We will also need to code up a custom loss function to realize the combined objective of maximizing profit and minimizing risk. Since the default behavior of the Tensorflow/Keras (Tensorflow 2.0 is pretty much Keras now) optimizier is to minimize the loss, and we want to maximize the profit we’ll have to be a bit creative in our loss construction… duality under convexity is a beautiful thing.
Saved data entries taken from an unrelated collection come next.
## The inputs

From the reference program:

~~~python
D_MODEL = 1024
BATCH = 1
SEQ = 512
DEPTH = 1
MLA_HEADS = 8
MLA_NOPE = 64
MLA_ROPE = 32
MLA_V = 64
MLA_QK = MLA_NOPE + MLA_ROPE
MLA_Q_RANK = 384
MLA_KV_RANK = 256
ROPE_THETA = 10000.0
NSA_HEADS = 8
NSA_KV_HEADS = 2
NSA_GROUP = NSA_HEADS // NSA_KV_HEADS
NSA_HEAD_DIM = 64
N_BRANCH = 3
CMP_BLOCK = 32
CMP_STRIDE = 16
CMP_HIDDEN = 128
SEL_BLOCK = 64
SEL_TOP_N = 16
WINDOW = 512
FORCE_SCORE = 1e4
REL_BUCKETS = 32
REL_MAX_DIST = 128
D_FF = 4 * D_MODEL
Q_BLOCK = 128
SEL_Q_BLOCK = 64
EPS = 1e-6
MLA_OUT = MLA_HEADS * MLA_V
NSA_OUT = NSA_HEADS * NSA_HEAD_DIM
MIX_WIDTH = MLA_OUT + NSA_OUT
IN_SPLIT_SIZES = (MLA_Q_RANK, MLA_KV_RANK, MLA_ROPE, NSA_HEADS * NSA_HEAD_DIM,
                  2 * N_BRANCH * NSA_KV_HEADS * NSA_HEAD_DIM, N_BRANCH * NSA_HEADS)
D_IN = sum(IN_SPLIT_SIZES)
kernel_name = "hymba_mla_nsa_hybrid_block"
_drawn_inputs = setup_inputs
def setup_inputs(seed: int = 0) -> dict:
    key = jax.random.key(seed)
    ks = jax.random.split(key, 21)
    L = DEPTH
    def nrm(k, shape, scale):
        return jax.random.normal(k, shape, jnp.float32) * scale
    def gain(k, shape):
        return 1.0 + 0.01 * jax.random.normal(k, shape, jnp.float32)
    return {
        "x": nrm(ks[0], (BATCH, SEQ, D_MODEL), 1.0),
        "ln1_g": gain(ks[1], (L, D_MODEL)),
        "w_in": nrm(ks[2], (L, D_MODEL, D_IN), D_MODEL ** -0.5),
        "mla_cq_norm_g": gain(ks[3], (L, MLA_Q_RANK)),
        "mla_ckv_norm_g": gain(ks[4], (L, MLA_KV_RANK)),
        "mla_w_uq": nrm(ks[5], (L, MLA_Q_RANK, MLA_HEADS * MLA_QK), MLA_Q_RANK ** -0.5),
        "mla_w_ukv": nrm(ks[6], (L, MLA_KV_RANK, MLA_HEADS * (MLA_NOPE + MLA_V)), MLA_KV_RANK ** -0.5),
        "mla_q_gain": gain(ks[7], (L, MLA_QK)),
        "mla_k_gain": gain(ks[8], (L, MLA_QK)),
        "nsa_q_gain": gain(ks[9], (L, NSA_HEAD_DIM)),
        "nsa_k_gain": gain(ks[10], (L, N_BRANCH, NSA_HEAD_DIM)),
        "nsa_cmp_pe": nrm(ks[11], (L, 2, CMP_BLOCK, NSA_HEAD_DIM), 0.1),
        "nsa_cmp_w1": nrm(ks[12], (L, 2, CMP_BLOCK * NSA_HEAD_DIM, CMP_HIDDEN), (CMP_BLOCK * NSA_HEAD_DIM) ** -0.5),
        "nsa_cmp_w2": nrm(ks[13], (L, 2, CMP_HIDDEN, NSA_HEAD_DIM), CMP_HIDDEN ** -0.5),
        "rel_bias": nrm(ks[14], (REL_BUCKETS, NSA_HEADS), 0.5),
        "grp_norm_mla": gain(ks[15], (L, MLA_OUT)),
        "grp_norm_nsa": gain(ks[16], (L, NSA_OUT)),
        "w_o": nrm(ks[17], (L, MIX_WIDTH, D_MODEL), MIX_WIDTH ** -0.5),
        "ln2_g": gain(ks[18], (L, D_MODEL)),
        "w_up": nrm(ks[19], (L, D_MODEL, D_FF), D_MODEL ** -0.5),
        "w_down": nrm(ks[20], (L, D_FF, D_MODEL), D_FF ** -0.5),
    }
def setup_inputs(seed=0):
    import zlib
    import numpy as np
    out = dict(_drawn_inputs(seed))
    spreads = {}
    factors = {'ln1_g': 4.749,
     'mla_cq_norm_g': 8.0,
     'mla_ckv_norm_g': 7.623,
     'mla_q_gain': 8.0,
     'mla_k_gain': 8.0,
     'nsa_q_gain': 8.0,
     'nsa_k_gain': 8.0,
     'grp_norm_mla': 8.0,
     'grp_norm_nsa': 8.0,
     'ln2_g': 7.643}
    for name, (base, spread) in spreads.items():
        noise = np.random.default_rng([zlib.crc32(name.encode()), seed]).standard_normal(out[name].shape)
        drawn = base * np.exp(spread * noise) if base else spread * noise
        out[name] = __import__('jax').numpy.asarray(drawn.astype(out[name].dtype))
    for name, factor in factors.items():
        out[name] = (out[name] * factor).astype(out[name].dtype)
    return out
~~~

We will use a softmax dense layer of dimension equal to the number of coins to return the weights for the portfolio, and the weights will fall nicely in the range of sum(w) = 1, w in [0,1] so that a more qualified software engineer can code up the logic to make the actual trades/portfolio balancing.
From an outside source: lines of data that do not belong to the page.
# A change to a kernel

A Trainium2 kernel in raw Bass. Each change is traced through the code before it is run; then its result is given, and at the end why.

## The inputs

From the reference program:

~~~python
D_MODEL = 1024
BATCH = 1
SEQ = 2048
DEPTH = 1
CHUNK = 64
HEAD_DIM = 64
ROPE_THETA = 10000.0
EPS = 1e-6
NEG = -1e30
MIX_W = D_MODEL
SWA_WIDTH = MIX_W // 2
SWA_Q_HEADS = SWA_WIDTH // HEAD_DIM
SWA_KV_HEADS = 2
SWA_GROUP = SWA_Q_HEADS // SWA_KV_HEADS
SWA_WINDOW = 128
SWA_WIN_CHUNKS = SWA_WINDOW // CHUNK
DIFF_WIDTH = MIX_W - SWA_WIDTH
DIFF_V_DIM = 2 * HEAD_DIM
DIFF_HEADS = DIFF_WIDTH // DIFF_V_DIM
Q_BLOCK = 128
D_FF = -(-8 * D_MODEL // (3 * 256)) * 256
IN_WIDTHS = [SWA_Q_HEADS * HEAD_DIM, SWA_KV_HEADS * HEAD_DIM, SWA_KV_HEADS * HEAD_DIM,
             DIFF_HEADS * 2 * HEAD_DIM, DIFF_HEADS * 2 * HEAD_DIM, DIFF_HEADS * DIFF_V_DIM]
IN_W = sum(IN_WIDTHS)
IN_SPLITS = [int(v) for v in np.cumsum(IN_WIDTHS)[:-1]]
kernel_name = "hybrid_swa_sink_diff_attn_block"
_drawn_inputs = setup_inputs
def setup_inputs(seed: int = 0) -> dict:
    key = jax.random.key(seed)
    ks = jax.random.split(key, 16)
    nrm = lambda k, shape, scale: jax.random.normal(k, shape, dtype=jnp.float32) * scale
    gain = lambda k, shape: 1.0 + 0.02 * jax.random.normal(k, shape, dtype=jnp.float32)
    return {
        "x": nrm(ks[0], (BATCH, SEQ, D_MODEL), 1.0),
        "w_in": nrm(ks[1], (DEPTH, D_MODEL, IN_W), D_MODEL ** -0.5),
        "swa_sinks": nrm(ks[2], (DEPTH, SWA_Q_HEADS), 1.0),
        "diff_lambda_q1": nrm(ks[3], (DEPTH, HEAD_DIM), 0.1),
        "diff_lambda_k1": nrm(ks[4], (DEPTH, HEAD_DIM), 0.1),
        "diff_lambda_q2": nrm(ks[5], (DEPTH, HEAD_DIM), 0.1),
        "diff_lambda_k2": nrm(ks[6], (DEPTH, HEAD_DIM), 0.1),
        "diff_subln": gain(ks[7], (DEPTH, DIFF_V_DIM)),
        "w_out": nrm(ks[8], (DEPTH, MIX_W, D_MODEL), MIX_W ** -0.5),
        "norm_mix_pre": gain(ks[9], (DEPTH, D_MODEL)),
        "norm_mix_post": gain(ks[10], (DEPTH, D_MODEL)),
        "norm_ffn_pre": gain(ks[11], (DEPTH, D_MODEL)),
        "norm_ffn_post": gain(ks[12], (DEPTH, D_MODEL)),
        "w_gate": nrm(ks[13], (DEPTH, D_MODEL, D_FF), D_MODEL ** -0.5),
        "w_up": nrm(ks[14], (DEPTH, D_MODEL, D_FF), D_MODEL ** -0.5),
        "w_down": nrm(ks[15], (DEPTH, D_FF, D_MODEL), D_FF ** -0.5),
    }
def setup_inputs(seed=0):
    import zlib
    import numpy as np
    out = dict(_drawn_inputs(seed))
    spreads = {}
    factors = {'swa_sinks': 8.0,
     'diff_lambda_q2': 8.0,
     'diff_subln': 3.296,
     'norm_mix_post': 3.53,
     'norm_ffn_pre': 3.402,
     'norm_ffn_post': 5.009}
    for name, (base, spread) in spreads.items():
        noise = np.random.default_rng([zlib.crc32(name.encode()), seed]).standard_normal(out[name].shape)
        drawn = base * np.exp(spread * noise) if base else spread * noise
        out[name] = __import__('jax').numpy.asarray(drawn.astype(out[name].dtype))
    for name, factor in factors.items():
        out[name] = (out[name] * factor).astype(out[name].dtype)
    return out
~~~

Thus to maximize the profit while minimizing the risk of the portfolio, we’ll add a portfolio risk term to the overall loss.
We put the expected portfolio returns under a reciprocal function 1/x and add the risk term, since the default behavior of the Tensorflow optimizer is to minimize the loss.
Implementation Considerations
In light of the new and exciting TF2.0 release, I was prepared to eat my words on how convoluted it is to do custom loss functions in Keras, however it seems the ‘new’ Keras in TF 2.0 still has some issues when you attempt to put a wrapper function capable of accepting tensors as arguments around your custom loss(y_pred, y_true). It seems Tensorflow does not like taking symbolic tensors from the wrapper and spits out an error. Thus I had to put the benchmark returns as a supervised target set Y and feed it to a non-wrapper enclosed custom loss, and then everything worked out OK.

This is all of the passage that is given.